◆ Activity
Line by line, output the data that follows exactly as written.

Data for the task Block Start

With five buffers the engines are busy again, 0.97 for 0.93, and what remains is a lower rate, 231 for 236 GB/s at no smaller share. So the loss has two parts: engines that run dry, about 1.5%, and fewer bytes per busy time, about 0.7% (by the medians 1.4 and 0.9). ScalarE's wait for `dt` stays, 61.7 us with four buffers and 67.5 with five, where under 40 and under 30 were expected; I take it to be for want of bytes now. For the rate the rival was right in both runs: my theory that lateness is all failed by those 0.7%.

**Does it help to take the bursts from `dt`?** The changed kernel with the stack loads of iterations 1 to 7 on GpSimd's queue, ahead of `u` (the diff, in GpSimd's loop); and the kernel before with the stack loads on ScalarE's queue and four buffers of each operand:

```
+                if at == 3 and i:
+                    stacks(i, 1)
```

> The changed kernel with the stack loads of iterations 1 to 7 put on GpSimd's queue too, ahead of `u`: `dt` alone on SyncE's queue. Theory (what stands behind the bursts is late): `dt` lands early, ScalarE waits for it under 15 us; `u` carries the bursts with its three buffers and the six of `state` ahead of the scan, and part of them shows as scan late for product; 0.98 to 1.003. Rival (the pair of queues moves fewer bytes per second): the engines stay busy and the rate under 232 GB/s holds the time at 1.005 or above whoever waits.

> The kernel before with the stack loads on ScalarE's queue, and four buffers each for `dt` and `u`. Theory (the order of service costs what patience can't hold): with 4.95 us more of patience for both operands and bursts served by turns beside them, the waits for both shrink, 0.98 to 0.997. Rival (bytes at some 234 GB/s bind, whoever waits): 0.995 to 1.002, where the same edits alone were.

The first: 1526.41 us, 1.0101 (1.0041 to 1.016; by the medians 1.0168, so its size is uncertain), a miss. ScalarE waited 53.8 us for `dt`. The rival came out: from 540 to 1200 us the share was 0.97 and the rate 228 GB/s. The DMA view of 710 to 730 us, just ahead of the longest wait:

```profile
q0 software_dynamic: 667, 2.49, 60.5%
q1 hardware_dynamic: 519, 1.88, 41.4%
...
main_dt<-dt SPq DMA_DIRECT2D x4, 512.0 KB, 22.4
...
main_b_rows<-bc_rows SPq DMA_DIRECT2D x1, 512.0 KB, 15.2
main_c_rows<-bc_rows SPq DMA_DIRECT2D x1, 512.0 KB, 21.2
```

Data for the task Block End

◆ Your solution
With five buffers the engines are busy again, 0.97 for 0.93, and what remains is a lower rate, 231 for 236 GB/s at no smaller share. So the loss has two parts: engines that run dry, about 1.5%, and fewer bytes per busy time, about 0.7% (by the medians 1.4 and 0.9). ScalarE's wait for `dt` stays, 61.7 us with four buffers and 67.5 with five, where under 40 and under 30 were expected; I take it to be for want of bytes now. For the rate the rival was right in both runs: my theory that lateness is all failed by those 0.7%.

**Does it help to take the bursts from `dt`?** The changed kernel with the stack loads of iterations 1 to 7 on GpSimd's queue, ahead of `u` (the diff, in GpSimd's loop); and the kernel before with the stack loads on ScalarE's queue and four buffers of each operand:

```
+                if at == 3 and i:
+                    stacks(i, 1)
```

> The changed kernel with the stack loads of iterations 1 to 7 put on GpSimd's queue too, ahead of `u`: `dt` alone on SyncE's queue. Theory (what stands behind the bursts is late): `dt` lands early, ScalarE waits for it under 15 us; `u` carries the bursts with its three buffers and the six of `state` ahead of the scan, and part of them shows as scan late for product; 0.98 to 1.003. Rival (the pair of queues moves fewer bytes per second): the engines stay busy and the rate under 232 GB/s holds the time at 1.005 or above whoever waits.

> The kernel before with the stack loads on ScalarE's queue, and four buffers each for `dt` and `u`. Theory (the order of service costs what patience can't hold): with 4.95 us more of patience for both operands and bursts served by turns beside them, the waits for both shrink, 0.98 to 0.997. Rival (bytes at some 234 GB/s bind, whoever waits): 0.995 to 1.002, where the same edits alone were.

The first: 1526.41 us, 1.0101 (1.0041 to 1.016; by the medians 1.0168, so its size is uncertain), a miss. ScalarE waited 53.8 us for `dt`. The rival came out: from 540 to 1200 us the share was 0.97 and the rate 228 GB/s. The DMA view of 710 to 730 us, just ahead of the longest wait:

```profile
q0 software_dynamic: 667, 2.49, 60.5%
q1 hardware_dynamic: 519, 1.88, 41.4%
...
main_dt<-dt SPq DMA_DIRECT2D x4, 512.0 KB, 22.4
...
main_b_rows<-bc_rows SPq DMA_DIRECT2D x1, 512.0 KB, 15.2
main_c_rows<-bc_rows SPq DMA_DIRECT2D x1, 512.0 KB, 21.2
```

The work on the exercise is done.